(Stored data)
▬▬▬▬▬▬
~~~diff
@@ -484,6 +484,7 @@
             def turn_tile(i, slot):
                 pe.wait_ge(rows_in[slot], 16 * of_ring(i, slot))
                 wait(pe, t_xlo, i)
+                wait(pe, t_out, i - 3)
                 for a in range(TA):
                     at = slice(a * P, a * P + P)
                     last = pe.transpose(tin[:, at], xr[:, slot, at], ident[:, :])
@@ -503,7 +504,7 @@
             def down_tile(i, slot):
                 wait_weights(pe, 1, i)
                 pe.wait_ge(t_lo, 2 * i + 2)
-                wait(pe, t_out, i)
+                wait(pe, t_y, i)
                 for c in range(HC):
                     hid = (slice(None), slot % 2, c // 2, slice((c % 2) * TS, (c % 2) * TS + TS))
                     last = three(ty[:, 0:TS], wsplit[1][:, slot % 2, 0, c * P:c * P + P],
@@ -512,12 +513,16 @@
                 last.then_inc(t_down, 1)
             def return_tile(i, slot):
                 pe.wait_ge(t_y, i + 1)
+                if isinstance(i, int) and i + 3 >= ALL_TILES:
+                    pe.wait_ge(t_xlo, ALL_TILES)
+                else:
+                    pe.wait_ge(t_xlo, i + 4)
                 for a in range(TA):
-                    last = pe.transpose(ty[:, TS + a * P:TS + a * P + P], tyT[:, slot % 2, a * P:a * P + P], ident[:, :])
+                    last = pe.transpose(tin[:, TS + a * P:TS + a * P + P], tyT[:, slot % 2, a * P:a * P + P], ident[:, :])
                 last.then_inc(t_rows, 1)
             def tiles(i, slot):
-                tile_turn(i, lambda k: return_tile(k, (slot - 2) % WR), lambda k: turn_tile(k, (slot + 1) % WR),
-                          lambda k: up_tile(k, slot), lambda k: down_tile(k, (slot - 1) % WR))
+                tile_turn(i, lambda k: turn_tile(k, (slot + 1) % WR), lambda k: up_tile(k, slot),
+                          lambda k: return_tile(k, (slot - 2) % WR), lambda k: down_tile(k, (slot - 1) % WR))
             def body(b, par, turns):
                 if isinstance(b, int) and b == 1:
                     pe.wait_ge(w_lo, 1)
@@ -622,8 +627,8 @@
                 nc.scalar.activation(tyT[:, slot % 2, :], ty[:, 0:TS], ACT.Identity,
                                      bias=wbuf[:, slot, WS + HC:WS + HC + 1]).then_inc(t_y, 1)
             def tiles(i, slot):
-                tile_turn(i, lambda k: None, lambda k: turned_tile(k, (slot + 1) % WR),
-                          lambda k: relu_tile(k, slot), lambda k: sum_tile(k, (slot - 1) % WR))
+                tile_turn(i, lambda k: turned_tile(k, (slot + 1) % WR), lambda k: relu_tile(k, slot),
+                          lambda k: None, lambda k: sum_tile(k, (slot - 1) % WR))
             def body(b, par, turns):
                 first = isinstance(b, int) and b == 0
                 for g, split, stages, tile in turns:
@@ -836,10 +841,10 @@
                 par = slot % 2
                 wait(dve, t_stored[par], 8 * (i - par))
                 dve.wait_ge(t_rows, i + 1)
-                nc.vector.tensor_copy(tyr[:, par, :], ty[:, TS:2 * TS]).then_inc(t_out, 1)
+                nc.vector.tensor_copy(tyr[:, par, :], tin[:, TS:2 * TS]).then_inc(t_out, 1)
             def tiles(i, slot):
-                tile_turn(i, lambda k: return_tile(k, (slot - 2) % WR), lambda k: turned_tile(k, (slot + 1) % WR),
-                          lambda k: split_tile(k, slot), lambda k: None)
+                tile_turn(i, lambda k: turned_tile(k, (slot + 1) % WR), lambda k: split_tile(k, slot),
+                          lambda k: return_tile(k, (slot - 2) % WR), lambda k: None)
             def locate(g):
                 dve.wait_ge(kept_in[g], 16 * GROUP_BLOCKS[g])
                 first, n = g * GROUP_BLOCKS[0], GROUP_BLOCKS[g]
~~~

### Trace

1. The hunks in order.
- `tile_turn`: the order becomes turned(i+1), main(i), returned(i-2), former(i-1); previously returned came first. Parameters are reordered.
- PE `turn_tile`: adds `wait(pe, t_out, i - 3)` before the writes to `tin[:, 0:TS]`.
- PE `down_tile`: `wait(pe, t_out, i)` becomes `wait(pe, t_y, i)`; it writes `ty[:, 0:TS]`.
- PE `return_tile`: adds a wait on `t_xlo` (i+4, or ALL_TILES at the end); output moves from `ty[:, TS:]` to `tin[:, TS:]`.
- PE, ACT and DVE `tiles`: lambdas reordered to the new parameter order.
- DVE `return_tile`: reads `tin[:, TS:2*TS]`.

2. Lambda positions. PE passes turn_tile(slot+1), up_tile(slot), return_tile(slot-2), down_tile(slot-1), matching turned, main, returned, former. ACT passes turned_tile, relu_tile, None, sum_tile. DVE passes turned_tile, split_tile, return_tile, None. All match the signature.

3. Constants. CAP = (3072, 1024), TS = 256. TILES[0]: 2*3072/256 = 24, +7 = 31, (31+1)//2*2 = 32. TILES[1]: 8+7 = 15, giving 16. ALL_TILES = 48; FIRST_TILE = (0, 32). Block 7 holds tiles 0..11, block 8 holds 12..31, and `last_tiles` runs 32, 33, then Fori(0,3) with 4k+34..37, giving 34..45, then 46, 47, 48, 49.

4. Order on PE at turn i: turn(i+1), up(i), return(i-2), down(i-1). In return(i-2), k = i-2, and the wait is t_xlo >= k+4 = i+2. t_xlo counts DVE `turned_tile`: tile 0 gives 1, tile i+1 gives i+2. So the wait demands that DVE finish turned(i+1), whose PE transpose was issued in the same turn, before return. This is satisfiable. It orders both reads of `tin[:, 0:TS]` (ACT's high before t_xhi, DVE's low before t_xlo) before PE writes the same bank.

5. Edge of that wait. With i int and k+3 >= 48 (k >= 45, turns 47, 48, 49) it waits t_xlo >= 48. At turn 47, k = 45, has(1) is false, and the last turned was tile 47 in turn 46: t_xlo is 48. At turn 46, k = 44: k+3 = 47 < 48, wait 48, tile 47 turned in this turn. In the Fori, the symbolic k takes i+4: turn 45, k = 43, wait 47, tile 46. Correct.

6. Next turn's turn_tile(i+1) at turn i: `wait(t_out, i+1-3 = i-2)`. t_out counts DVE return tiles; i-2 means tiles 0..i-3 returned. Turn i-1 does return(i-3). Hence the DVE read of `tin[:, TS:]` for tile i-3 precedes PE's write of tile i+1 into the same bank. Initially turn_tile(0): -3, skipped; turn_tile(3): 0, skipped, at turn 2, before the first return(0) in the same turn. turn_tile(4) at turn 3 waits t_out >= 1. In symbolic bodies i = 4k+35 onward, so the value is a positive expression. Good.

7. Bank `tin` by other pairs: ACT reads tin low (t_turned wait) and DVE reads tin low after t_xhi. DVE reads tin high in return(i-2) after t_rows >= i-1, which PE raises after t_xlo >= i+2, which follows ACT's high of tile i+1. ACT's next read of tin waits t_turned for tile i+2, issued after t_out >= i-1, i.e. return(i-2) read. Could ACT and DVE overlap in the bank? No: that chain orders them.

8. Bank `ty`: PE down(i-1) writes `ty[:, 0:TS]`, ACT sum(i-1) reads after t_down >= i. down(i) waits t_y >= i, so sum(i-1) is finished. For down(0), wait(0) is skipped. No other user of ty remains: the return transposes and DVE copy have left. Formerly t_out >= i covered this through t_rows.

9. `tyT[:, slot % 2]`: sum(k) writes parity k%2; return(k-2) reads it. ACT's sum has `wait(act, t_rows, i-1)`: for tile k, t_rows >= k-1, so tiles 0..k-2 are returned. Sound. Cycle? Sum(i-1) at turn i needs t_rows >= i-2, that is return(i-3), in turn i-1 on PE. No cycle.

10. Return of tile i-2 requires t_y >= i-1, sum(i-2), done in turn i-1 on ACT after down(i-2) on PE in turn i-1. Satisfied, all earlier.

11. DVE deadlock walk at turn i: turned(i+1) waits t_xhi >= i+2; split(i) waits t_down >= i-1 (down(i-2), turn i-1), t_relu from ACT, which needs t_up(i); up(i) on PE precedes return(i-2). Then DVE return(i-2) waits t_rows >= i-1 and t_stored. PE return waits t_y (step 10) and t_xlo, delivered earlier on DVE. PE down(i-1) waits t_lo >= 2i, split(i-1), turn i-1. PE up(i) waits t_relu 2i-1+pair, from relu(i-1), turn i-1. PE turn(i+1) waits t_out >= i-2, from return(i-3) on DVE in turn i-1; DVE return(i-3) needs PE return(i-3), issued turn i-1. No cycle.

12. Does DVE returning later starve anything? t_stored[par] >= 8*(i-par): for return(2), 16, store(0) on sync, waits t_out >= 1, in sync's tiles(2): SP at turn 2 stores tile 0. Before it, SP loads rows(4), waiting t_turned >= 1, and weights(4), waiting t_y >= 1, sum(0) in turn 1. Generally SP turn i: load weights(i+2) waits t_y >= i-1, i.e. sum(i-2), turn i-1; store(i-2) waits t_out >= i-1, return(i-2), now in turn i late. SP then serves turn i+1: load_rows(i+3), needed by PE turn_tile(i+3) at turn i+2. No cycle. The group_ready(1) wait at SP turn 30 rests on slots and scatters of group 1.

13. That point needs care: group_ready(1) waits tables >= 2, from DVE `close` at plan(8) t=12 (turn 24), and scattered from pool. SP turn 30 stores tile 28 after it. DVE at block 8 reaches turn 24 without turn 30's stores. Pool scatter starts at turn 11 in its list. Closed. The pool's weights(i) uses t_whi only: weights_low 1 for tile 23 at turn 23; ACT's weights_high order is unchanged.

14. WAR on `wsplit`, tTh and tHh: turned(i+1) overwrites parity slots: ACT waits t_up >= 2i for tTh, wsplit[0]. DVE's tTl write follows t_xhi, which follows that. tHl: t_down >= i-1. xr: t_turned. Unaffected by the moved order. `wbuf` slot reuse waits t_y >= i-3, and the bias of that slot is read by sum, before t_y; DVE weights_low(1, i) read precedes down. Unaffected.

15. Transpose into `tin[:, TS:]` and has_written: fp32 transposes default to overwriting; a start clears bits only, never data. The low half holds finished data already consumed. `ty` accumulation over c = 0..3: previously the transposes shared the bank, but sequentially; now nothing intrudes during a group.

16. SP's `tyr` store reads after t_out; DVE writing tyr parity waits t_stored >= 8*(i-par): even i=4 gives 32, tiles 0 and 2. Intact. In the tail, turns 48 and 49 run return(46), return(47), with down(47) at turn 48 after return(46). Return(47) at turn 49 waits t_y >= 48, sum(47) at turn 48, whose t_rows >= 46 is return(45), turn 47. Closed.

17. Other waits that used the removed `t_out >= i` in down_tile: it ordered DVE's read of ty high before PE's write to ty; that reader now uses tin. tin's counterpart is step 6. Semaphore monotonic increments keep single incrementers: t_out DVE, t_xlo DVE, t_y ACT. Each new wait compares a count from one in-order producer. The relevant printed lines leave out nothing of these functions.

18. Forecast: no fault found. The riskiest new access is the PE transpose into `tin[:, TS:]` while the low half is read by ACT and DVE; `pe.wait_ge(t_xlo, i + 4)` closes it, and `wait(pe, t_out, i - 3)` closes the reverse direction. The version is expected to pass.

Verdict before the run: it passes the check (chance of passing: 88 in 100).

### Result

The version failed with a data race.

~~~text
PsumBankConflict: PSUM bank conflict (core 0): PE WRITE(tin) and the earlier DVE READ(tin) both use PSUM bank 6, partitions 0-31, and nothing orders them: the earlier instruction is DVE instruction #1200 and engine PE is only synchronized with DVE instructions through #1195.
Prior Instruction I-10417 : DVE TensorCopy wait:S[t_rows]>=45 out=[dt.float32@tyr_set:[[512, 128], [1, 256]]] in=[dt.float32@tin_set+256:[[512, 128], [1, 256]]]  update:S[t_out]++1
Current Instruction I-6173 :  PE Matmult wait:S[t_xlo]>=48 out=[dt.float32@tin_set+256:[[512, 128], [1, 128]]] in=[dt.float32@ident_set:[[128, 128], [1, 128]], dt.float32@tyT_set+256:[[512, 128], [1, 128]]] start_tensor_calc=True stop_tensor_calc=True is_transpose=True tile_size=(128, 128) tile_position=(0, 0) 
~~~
▬▬▬▬▬▬
Search the data above for the word "adds", then gather each line in which it appears.

▶ **Answer box**:
- PE `turn_tile`: adds `wait(pe, t_out, i - 3)` before the writes to `tin[:, 0:TS]`.
- PE `return_tile`: adds a wait on `t_xlo` (i+4, or ALL_TILES at the end); output moves from `ty[:, TS:]` to `tin[:, TS:]`.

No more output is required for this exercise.